Early Response to Hypovolemia

• Baroreceptors
  • PNS (Parasympathetic Nervous System) and SNS (Sympathetic Nervous System) responses
  • PNS:
    • Decreased cardiac stimulation (CN X - Vagus nerve)
    • Decreased heart rate
  • SNS:
    • Increased cardiac stimulation
    • Increased heart rate (SA node)
    • Increased contractility
    • Venous contraction
    • Arteriole contraction
    • Increased peripheral stimulation
  • The combined effects lead to increased cardiac output (CO), stroke volume (SV), heart rate (HR), and total peripheral resistance (TPR), ultimately increasing MAP (Mean Arterial Pressure).

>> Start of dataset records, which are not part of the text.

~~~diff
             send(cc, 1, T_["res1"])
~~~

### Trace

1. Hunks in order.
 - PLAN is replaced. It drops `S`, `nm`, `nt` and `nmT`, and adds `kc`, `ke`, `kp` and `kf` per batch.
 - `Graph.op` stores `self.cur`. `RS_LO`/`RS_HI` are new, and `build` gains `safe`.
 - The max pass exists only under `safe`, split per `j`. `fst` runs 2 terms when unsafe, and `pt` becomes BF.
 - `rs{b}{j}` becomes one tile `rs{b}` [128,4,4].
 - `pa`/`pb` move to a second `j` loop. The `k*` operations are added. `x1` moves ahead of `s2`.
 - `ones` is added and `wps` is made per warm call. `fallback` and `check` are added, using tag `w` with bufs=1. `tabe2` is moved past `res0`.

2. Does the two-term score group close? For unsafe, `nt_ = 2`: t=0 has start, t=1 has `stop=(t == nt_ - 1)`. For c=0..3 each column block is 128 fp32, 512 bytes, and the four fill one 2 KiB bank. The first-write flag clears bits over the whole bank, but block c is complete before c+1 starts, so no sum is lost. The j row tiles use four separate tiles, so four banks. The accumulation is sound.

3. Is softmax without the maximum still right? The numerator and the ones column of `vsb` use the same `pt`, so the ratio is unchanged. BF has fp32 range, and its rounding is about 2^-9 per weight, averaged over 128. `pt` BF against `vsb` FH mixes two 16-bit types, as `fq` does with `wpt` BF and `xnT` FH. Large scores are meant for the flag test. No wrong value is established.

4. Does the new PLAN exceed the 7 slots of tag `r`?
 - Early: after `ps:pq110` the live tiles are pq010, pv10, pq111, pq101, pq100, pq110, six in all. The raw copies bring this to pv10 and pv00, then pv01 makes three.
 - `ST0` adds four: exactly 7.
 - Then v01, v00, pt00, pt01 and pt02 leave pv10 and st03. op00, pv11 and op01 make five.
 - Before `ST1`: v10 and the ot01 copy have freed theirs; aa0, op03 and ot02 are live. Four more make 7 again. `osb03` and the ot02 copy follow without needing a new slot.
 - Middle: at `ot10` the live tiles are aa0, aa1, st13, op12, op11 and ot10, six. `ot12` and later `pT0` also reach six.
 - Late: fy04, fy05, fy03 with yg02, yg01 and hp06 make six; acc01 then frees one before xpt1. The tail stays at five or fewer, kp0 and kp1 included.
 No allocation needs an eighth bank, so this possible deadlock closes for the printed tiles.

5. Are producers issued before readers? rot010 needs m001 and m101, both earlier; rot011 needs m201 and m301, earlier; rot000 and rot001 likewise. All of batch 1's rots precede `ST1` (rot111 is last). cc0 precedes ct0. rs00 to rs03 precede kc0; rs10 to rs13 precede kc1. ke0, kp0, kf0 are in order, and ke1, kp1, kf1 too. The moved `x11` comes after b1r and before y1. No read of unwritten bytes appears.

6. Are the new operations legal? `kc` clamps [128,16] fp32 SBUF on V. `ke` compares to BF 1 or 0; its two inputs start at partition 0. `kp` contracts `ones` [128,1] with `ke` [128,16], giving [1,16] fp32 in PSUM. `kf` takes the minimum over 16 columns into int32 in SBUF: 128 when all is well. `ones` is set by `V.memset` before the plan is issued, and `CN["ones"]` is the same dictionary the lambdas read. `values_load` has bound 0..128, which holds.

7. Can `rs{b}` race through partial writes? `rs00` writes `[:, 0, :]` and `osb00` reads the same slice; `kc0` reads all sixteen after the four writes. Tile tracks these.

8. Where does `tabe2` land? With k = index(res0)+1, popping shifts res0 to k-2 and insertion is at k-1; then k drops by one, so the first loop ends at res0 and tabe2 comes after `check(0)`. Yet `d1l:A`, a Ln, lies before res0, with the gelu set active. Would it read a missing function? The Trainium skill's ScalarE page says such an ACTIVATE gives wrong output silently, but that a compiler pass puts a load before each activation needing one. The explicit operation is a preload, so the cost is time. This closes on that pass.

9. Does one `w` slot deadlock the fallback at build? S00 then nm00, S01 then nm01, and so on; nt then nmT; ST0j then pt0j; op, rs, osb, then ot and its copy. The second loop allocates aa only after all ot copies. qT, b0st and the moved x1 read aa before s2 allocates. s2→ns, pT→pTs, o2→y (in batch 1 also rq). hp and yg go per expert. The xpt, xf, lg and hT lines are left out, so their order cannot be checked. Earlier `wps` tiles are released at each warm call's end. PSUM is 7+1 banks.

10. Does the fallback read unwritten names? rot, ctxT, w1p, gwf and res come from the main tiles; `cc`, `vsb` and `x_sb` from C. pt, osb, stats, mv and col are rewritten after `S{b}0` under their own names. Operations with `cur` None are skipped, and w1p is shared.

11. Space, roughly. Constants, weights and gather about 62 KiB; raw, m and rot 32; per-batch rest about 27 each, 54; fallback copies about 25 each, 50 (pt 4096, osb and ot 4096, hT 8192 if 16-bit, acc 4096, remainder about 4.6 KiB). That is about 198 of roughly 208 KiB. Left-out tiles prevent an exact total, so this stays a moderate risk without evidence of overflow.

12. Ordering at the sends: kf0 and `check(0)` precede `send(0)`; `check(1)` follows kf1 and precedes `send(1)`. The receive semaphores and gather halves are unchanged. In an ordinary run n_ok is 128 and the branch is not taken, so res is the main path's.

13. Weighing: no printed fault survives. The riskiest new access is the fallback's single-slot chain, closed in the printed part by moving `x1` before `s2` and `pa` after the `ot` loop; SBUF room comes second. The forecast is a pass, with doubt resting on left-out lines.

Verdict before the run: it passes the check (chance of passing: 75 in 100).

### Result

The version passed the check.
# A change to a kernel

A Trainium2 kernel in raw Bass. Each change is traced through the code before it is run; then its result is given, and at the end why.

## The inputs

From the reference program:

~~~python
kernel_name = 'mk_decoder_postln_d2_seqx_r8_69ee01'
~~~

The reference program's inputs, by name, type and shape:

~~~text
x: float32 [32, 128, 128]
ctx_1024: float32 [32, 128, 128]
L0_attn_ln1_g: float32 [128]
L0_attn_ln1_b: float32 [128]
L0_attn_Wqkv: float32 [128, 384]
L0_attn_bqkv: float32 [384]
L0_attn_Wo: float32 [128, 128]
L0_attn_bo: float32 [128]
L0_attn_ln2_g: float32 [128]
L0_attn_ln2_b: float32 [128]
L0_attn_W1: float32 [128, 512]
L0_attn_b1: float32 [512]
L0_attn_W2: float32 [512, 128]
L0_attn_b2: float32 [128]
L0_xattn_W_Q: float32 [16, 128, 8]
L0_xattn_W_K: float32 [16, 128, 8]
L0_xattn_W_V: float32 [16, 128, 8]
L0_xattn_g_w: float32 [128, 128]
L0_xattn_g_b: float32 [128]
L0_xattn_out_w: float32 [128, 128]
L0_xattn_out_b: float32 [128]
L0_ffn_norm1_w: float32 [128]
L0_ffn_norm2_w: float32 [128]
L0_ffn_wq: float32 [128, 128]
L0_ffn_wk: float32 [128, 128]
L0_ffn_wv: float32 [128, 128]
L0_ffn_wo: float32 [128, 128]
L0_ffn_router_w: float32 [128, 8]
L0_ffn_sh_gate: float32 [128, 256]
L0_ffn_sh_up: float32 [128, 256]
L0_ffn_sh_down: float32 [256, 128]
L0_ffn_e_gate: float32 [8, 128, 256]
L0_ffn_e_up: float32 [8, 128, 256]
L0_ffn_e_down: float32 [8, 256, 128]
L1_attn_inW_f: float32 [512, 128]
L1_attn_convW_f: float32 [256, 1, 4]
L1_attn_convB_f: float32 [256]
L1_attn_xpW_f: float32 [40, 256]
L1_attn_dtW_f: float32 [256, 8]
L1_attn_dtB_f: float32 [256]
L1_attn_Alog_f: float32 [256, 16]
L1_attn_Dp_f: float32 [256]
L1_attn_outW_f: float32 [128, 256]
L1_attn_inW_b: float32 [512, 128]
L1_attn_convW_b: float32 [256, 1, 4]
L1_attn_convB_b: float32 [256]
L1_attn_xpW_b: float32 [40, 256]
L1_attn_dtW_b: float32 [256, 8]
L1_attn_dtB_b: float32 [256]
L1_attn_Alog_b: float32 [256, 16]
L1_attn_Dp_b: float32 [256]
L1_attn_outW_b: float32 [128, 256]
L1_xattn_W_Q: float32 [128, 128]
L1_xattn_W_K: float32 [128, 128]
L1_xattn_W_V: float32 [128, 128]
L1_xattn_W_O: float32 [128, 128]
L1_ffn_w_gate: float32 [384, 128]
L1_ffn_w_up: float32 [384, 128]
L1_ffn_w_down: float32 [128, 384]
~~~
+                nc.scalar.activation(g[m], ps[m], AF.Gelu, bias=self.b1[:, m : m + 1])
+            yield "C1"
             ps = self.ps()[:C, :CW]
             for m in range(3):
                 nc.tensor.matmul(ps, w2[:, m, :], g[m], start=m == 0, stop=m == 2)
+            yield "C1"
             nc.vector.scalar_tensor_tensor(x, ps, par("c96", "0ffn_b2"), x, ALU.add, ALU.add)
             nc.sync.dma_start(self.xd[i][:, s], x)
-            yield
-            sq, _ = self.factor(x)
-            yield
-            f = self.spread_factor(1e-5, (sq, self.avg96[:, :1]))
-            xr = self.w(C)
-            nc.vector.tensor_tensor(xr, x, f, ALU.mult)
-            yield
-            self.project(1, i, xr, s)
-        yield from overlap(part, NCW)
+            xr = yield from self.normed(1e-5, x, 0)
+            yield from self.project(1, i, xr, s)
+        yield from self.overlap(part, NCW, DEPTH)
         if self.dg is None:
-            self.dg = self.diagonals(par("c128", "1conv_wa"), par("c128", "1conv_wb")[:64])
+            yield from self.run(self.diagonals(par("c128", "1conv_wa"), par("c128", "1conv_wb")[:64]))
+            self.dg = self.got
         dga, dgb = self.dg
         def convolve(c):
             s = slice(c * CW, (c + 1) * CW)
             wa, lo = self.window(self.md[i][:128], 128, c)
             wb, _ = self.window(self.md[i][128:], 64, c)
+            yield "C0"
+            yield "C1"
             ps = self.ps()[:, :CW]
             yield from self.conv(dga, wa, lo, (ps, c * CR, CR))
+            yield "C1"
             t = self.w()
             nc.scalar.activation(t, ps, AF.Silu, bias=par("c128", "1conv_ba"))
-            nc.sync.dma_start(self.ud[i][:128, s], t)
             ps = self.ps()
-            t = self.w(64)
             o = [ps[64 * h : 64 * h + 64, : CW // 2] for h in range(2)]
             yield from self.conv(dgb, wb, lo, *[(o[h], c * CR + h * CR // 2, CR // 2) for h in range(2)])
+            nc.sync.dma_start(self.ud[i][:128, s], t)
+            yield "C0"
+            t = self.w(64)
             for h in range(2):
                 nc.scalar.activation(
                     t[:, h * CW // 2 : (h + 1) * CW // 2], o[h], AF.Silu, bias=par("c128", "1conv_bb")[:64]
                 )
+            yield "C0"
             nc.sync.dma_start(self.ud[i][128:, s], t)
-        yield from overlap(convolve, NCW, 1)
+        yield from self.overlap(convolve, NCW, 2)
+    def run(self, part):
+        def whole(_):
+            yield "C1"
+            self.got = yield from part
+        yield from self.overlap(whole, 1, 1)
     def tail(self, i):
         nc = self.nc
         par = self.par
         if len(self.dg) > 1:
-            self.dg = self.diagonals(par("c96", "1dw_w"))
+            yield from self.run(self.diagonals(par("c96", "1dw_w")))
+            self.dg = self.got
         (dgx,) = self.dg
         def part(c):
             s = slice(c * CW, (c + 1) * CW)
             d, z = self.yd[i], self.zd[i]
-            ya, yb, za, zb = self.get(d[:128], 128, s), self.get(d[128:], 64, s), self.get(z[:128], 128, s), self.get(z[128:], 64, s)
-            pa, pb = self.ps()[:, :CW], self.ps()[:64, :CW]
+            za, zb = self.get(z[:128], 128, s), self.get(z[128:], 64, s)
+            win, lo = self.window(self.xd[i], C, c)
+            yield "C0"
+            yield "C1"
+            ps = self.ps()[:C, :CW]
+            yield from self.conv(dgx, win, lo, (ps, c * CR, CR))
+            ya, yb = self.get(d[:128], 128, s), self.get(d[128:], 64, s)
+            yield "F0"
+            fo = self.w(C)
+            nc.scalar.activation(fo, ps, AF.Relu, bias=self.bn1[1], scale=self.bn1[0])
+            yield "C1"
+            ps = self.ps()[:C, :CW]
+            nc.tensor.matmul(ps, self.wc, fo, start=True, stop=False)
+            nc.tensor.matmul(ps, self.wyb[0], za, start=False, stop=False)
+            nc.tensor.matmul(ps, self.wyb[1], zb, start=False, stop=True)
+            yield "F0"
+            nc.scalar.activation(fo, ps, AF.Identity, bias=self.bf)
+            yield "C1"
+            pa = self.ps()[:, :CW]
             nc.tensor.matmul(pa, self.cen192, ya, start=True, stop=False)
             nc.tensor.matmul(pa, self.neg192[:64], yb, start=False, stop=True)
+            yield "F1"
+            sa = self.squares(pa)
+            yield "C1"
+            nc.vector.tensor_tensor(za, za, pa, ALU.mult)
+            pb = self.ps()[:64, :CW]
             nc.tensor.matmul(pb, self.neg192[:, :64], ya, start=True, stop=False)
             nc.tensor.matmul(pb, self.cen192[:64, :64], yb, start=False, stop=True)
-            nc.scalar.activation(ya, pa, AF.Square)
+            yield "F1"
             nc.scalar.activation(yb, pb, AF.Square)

Late Response to Hypovolemia

• Renal Responses
  • RAAS (Renin-Angiotensin-Aldosterone System) activation:
    • Hypoperfusion leads to renin secretion by JGA (Juxtaglomerular apparatus).
    • Renin cleaves angiotensinogen into Angiotensin I.
    • Angiotensin I is cleaved into Angiotensin II (AT2) by ACE (Angiotensin-converting enzyme).
    • AT2 causes vasoconstriction and increased cardiac contractility.
    • AT2 acts on adrenals to produce aldosterone.
    • Aldosterone acts on DCT (Distal Convoluted Tubule); ENaC channels are inserted, leading to salt and water retention.
  • ADH (Antidiuretic Hormone) Axis:
    • ADH is secreted by the posterior pituitary in response to multiple stimuli.
    • ADH acts on the V2 receptor.
    • AQP-2 channels are inserted into DCT & CD (Collecting Duct), leading to water retention.
• Stress Response
  • Adrenaline secreted by adrenal glands causes arterial vasoconstriction.
  • Cortisol secreted by adrenal glands acts on the aldosterone receptor, leading to salt and water retention.
• \text{CO} = HR \times SV
• \text{MAP} = CO \times TPR

Clinical Scenario: Jasmine

• Jasmine, a 62-year-old patient, is brought to the A&E (Accident & Emergency) in a semi-conscious state after vomiting a large amount of blood at home.
• Her regular medications include:
  • Aspirin 300mg
  • Analgesics for headache and back ache
  • Prednisolone for rheumatoid arthritis

Differential Diagnosis

• What is the most likely cause of her symptoms?
  • A. Bleeding gastric ulcer
  • B. Bleeding Oesophageal varices.
  • C. Mallory-Weiss tear
  • D. Gastroenteritis
  • E. Malignancy

Gastric Physiology

• Diagram of the stomach, esophagus, and duodenum, indicating the location of ulcers (Esophageal ulcer, Gastric Mucosa ulcer, and Duodenum ulcer), illustrating Peptic Ulcer Disease.

Gastric Barrier

• Gastro-irritant agents
  • NSAIDs (Non-Steroidal Anti-Inflammatory Drugs) inhibit COX-1 and reduce prostaglandin production, leading to increased acid, decreased bicarbonate, and decreased mucus production.
  • Corticosteroids reduce prostaglandins.
  • H pylori

H. pylori

• H. pylori produces protease and ammonia.
• The inflammatory response induces G cells to produce gastrin.

Gastric Barrier (cont.)

• Gastro-protective agents
  • H2 receptor antagonists
  • Proton pump inhibitors
  • Antacids
  • Enteric coated drugs
• H2 receptor blockers block ECL cells, reducing histamine, which in turn reduces HCL production by parietal cells.
• G cells produce gastrin, which stimulates pepsin production by chief cells.
• Diagram illustrating the roles of carbonic anhydrase, HCO3-, H+, bile salts, and mucosal protection.